Kalau dilihat dari sejarah berkembangnya industri televisi di indonesia. TV mulai berkembang sejak tahun 1962, ketika indonesia menjadi tuan rumah dalam perhelatan akbar olah raga asia yang di kemas dalam asian games IV di jakarta. Dengan maksud memberikan layanan terbaik bagi masyarakat indonesia lebih-lebih bagi negara peserta event itu. TVRI merupakan televisi pertama kali yang tayang sejak tanggal 17 agustus 1962 merupakan rangkaian dari perhelatan akbar itu. Pada awal munculnya, TV hanya terfokus pada kepentingan publik. Ia sangat berperan bagi kemajuan bangsa dan memberikan kontribusi yang sangat besar bagi kemajuan berfikir masyarakat. Akan tetapi pada tahap selanjutnya media itu menjadi ajang bisnis yang hanya menguntungkan segelintir orang. Tak heran tayangannya untuk beberapa dasawarsa terakhir ini, tidak memperhatikan nilai dan norma yang ada di masyarakat. Karena para pengurus media itu, hanya melihat dan menginginkan keuntungan yang sebesar-besarnya. Tapi walaupun begitu, masih banyak manfaat yang ia bawa jika para pemirsa bisa menyeleksi informasi yang di perolehnya.
TV bukanlah pesulap yang bisa merubah keadaan dengan hanya berkata “bim salabim, jadi!”. Tetapi TV telah mampu merubah keadaan besar, hanya dalam hitungan detik. Salah satu contoh perubahan yang di tengarai karena TV adalah tren anak muda desa yang telah bisa menggunakan celana pensil, yang sebelumnya merupakan trennya pemuda metrolitan. Mereka (pemuda desa) juga bangga dengan tren seperti itu, Bahkan mereka akan mengatakan katrok bagi temannya yang tidak menggunakan celana potangan seperti itu. Padahal sebelumnya, mereka menganggap bahwa tren itu sangat tidak sesuai dengan nilai-nilai orang desa dan juga nilai agama. Mereka telah disulap oleh TV walau tidak menggunakan “bim salambim, jadi!”. Tentunya perubahan seperti itu tidak seratus persen merupakan pengaruh media TV, tetapi menurut saya, TV merupakan penyuplai terbesar bagi perubahan-perubahan seperti itu.

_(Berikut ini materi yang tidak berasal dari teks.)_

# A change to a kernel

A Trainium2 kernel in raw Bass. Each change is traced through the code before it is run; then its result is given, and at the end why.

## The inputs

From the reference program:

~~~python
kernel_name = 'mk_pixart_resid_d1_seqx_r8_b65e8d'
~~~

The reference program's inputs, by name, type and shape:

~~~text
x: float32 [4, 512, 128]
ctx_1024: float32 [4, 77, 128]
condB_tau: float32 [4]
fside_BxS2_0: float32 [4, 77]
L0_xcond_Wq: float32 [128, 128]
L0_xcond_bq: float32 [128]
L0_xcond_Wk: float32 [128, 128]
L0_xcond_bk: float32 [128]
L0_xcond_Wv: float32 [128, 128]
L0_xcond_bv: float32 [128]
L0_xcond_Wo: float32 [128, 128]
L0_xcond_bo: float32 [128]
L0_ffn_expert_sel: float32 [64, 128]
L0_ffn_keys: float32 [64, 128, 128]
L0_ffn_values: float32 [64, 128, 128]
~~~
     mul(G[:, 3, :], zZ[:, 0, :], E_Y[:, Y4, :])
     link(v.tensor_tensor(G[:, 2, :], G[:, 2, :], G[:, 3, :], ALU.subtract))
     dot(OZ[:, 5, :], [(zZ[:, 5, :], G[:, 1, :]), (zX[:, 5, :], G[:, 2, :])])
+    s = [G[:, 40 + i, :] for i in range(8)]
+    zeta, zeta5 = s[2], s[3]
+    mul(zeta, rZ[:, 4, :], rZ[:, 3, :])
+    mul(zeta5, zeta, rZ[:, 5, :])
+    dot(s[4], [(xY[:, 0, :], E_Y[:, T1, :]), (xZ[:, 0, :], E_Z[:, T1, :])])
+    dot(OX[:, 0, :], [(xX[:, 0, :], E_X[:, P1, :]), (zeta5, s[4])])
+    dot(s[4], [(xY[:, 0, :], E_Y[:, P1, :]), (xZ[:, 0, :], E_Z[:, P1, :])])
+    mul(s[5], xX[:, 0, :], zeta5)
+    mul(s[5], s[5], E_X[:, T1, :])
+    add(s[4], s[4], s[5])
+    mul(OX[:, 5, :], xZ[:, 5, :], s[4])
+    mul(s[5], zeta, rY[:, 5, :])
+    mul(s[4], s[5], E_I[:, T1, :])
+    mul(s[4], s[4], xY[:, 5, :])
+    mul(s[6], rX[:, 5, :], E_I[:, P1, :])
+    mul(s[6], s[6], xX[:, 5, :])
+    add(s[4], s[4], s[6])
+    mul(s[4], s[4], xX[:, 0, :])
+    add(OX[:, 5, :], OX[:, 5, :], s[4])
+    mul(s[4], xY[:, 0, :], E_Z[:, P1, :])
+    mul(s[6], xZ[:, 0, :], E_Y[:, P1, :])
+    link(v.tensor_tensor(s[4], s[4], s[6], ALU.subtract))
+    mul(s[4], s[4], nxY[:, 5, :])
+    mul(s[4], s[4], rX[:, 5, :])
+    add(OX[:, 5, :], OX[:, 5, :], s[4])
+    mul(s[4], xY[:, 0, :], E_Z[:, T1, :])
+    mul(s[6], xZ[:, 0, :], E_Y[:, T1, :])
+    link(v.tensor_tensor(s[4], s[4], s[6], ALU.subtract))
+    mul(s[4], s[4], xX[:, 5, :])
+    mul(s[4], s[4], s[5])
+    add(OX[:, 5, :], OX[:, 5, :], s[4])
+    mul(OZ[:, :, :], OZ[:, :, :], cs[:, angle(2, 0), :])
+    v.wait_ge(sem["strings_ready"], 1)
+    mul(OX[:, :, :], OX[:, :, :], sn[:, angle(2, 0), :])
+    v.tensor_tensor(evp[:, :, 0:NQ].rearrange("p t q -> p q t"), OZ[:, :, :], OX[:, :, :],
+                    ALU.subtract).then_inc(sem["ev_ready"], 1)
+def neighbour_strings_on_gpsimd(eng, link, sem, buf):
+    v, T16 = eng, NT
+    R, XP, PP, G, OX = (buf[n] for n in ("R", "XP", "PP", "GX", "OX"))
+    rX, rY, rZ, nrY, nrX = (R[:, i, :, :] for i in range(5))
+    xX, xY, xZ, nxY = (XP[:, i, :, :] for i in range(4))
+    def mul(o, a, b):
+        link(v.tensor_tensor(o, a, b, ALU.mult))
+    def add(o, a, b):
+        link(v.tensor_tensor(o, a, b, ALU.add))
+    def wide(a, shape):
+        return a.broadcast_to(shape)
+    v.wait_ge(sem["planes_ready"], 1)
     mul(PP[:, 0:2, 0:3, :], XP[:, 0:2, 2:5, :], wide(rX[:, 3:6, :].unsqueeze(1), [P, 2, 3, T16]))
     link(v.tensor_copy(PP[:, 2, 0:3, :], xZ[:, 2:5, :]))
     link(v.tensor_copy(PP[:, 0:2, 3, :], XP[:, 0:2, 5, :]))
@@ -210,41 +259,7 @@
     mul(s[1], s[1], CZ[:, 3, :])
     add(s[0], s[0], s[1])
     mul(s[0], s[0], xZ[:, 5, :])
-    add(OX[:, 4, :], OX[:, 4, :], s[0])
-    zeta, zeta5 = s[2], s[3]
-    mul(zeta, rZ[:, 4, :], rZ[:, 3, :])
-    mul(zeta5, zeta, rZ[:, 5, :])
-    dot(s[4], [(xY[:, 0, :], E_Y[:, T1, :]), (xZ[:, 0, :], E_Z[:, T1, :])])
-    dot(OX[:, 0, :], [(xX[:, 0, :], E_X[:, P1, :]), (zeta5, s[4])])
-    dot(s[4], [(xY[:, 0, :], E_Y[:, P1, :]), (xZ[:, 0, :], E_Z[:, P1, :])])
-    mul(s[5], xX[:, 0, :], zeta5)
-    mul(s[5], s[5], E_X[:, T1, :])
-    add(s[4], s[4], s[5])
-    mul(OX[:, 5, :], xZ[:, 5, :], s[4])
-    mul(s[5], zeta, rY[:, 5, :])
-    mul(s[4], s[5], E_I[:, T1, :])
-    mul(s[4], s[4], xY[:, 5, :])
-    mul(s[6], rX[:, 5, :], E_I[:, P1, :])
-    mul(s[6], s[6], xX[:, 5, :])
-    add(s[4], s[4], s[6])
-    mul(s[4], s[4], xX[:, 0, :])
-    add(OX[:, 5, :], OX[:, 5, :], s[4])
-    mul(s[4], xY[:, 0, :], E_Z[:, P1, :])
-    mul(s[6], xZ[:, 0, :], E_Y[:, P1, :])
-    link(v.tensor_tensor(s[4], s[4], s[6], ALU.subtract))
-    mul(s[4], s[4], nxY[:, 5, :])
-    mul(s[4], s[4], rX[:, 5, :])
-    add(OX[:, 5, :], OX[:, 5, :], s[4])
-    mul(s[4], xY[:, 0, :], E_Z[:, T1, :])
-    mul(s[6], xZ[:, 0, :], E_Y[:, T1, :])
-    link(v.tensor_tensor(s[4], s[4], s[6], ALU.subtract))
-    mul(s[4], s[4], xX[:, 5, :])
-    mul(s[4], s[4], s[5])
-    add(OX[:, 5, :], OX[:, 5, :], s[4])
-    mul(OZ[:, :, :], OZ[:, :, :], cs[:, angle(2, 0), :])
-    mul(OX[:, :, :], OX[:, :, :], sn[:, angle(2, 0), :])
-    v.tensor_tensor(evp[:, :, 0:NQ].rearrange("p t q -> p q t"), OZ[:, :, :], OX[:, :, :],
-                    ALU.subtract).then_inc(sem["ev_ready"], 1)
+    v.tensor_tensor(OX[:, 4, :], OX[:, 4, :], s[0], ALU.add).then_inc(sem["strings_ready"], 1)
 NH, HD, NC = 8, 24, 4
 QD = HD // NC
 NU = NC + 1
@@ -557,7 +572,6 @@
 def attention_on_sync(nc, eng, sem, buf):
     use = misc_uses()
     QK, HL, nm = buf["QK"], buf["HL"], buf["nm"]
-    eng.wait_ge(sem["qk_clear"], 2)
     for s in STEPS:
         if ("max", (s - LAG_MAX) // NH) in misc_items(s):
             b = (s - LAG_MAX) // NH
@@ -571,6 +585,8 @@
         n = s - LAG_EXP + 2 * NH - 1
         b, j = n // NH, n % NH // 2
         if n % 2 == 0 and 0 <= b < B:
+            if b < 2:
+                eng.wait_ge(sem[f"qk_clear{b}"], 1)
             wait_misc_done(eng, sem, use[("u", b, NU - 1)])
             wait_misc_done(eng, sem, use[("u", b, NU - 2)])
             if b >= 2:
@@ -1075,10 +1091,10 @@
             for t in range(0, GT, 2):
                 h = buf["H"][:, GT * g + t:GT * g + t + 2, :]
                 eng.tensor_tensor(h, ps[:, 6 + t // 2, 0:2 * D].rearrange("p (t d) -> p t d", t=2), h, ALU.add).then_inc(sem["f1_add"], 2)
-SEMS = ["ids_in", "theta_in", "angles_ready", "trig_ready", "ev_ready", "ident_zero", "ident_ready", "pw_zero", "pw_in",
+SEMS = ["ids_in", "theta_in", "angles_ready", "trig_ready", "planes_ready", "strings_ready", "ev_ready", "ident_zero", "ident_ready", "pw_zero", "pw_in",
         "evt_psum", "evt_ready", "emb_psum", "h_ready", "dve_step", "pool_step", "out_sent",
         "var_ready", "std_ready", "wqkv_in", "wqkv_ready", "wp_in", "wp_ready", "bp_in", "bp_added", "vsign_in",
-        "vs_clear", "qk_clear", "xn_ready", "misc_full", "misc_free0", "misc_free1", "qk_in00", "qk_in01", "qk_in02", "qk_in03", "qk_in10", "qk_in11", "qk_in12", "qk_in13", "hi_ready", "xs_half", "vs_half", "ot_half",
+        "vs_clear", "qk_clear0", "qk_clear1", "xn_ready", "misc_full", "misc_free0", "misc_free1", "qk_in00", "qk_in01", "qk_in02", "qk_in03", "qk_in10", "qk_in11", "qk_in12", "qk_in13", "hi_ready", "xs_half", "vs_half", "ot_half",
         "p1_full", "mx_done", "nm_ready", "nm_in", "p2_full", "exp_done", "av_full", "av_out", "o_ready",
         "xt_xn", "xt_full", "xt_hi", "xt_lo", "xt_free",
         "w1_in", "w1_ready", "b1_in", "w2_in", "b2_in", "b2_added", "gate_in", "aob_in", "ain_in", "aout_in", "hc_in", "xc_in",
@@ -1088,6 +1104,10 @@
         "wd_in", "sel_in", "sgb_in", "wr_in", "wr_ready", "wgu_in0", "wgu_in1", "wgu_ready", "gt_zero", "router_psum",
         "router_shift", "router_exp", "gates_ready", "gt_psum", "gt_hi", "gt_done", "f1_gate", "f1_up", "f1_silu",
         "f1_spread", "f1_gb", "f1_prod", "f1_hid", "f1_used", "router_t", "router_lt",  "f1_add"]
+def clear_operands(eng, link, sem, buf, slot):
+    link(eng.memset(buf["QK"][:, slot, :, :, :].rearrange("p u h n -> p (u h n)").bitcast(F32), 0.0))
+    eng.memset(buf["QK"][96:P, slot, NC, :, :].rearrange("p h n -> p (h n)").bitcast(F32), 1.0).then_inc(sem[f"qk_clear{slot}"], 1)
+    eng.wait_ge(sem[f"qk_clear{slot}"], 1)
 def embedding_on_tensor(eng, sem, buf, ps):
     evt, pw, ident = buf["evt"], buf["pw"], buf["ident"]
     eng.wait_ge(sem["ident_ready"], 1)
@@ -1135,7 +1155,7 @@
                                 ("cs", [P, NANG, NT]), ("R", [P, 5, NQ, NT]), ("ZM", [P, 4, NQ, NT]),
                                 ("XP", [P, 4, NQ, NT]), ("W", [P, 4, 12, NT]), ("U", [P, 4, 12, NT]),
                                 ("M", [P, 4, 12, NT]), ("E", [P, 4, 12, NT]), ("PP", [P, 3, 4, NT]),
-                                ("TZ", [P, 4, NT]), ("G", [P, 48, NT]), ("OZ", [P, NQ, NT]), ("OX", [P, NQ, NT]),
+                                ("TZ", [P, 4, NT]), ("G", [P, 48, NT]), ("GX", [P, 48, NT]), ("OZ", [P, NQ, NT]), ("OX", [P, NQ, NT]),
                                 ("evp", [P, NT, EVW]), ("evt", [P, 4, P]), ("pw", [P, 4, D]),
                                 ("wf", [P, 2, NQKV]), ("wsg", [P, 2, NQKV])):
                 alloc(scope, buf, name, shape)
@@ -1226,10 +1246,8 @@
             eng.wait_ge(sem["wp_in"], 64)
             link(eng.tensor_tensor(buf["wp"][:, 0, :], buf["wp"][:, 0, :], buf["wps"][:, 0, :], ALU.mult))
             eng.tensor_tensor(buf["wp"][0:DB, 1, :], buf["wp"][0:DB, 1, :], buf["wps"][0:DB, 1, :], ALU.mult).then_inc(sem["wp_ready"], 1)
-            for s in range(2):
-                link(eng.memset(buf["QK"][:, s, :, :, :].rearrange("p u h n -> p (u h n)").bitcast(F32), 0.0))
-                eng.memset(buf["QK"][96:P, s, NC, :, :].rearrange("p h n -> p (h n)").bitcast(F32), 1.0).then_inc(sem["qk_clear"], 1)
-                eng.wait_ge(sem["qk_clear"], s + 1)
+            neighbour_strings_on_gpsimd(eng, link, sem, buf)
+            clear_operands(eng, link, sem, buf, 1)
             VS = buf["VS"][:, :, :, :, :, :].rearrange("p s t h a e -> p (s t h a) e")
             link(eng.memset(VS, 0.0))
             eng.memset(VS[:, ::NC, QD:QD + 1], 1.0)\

Ia telah mampu membawa peradaban indonesia keluar dari peradaban klasik dari waktu ke waktu. Corak kehidupan yang mewarnai bangsa ini pun semakin kompleks. Berbagai masalah muncul silih berganti dengan beraneka ragam jenisnya. KDRT, pembunuhan, bunuh duri, dan lain sebagainya merupakan masalah yang sudah tidak asing lagi di telinga kita. Tentunya, masalah itu terjadi karena banyak motifnya, dari kecemburuan sampai ekonomi. Tetapi yang tidak dasadari oleh kebanyakan orang faktor konstruk yang dibangun oleh televisi yang setiap saat menyajiakan aneka warna kehidupan. Ada banyak program TV yang menyajikan kekerasan psikis maupun fisik, sehingga karakter tokoh yang ada telah mampu merubah karakter pemirsa tanpa ia merasa bahwa dirinya telah ada pada karakter yang berbeda. Itulah kelihaian TV dalam melakukan perubahan di masyarakat tanpa kita sadari bahwa mindset kita telah dirubah. Tak heran jika di Amerika ada penelitian yang dilakukan oleh harian Lost Angeles Times, menunjukkan bahwa empat dari lima orang Amerika, menganggap bahwa kekerasan di televisi mirip dengan dunia nyata. Itu bukan berarti, dunia nyata yang mempengaruhi tayangan televisi tetapi sebaliknya.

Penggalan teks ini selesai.